A recent ‘State of Nature’ report, assembled by a coalition of over 50 environmental organizations, has identified some grim realities when it comes to the status of wildlife in the United Kingdom. The report found that among 8,000 species assessed, one in ten are at risk of extinction, and attributes this state of affairs to a policy driven intensification of agriculture in the UK. Since the Second World War, agricultural policy has focused on maximizing food production in ways that have disrupted the balance between agriculture and wildlife. For example, the move towards sowing crops in autumn instead of spring, while a boon for farmers, has had a negative impact on a number of bird species. The loss of hedgerows and the increasing use of pesticides, herbicides, and fertilizers have also impacted wildlife.

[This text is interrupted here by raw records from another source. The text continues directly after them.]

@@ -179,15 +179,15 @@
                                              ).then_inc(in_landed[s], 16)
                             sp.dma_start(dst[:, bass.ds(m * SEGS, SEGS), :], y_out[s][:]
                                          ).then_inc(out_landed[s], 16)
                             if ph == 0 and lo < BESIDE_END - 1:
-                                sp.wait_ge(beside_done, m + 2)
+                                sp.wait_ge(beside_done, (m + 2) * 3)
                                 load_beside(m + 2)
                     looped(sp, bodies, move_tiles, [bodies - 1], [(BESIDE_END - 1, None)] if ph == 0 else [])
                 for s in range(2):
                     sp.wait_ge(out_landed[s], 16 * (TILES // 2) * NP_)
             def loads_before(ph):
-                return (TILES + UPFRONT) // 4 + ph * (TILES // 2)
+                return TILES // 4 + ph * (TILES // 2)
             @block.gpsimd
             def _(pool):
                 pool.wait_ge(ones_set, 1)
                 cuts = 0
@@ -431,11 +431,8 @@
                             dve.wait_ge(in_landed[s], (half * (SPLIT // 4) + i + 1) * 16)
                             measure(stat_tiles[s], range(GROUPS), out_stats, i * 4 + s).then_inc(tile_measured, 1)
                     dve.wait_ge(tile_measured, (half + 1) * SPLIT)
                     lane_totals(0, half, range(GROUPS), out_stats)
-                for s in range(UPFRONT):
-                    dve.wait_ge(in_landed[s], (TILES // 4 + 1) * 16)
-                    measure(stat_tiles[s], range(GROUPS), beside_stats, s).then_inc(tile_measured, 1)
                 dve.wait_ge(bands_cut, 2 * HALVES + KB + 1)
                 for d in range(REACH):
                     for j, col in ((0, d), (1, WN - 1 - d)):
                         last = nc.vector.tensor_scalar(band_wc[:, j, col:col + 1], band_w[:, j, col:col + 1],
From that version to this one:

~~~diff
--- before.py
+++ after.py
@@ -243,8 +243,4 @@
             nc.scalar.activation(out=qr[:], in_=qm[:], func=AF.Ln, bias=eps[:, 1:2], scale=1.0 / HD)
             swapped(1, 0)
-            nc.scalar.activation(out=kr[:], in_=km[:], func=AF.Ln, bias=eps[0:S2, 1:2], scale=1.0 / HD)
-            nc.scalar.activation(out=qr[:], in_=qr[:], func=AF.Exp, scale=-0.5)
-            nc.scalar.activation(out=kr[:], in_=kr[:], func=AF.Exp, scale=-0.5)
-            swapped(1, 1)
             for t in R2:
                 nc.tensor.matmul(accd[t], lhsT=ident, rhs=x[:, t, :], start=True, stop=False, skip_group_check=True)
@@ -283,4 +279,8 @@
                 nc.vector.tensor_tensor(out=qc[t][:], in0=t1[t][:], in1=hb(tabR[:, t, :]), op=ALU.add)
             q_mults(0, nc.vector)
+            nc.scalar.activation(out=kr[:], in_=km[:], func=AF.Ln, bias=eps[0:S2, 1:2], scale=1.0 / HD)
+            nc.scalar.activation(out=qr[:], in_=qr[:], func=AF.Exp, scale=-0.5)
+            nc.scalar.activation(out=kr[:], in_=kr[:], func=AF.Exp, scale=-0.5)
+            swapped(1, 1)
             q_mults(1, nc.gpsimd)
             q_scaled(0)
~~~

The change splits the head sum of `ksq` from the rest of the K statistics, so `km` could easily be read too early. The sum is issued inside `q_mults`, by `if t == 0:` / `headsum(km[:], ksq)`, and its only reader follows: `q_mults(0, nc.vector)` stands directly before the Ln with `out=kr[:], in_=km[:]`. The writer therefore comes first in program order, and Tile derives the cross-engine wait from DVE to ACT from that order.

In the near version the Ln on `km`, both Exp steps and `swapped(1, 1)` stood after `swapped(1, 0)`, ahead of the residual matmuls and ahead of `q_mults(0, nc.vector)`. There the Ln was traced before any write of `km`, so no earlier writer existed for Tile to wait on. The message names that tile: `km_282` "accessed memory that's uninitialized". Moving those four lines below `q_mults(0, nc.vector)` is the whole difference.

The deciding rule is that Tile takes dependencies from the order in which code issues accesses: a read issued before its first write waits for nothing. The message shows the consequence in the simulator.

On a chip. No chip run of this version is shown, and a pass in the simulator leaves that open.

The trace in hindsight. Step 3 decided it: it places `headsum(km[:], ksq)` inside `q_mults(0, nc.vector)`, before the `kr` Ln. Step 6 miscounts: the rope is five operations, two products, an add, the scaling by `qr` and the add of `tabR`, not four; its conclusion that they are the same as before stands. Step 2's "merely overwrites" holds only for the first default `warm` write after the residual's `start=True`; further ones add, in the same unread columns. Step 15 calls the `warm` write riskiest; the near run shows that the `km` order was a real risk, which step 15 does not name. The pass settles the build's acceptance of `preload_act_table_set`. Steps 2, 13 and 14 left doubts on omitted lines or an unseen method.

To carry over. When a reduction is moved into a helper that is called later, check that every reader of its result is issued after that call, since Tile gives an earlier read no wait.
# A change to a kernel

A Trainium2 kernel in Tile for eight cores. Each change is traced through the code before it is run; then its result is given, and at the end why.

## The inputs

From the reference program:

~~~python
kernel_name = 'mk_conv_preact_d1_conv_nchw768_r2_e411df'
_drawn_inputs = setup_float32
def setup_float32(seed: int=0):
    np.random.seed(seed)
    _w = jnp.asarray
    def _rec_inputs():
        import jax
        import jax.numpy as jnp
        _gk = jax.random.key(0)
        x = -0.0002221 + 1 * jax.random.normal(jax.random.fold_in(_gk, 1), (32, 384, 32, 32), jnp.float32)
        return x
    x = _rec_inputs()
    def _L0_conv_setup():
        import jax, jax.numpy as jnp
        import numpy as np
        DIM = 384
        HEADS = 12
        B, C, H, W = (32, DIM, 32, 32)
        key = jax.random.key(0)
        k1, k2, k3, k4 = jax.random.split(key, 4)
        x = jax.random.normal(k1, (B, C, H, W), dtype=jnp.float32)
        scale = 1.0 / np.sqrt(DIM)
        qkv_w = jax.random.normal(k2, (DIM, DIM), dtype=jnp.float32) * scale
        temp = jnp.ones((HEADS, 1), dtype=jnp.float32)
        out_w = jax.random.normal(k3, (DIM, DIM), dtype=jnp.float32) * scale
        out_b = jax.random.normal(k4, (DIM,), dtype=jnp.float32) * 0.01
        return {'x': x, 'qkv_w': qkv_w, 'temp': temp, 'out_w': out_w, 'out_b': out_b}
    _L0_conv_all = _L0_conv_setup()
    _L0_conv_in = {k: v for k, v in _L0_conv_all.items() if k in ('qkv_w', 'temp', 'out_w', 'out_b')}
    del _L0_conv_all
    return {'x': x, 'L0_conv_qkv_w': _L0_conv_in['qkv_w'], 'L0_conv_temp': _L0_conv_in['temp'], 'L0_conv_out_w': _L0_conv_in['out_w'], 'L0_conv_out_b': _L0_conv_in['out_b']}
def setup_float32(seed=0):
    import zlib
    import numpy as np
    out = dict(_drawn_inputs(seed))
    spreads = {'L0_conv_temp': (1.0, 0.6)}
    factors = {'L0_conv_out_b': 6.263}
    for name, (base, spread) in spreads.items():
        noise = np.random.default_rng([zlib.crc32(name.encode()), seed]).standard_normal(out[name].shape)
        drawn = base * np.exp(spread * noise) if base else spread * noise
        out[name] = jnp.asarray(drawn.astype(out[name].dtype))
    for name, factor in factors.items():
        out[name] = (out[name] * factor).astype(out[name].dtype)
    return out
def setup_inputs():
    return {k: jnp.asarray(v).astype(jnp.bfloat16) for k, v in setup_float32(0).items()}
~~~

According to Mark Eaton, the lead author of the paper, “A lot of these things we can’t go back on. Autumn-sowing is much better for farmers, so we can’t expect them to change tack. But we need to find a way within these new systems – finding the tweaks that will let nature back in.”

The report has quantified the impact of these policies, and the results are rather bleak. 56 percent of farmland bird species were found to be at risk for extinction. Butterfly species have been reduced by 57 percent since 1990. 12 percent of all farmland species are considered threatened. In terms of the Biodiversity Intactness Index, the UK was ranked 189 out of 218, meaning that biodiversity in the UK is faring worse than in most countries. 165 species are considered critically endangered in the UK.

The report also linked efficiency driven farming to EU subsidies, with The National Trust, a prominent charity involved in the report, asserting that Brexit is an opportunity to reform a broken system, and prioritize the well-being of the environment when it comes to distributing public money.

For their part, the National Farmers Union claimed that the report ignored progress by farmers in the past 25 years when it comes to coexistence with wildlife. Vice president of the Farmers Union, Guy Smith, said: “However, since the early 1990s, in terms of inputs and in terms of numbers of livestock and area of crops grown British agriculture has not intensified – in fact it’s the reverse. Therefore, it makes little sense to attribute cause and effect to ‘the intensification of agriculture’ in the UK in the last quarter of a century when there hasn’t been any. Other causes acknowledged in the report, such as urbanization, climate change or increasing predator pressure need greater attention.”

The authors also examined species found in non-farmland environments, including freshwater and marine habitats, finding that three quarters of marine invertebrate species, such as plankton, are declining in number. The report did note “many inspiring examples of conservation action,” including projects seeking to restore and reintroduce wildlife in the UK.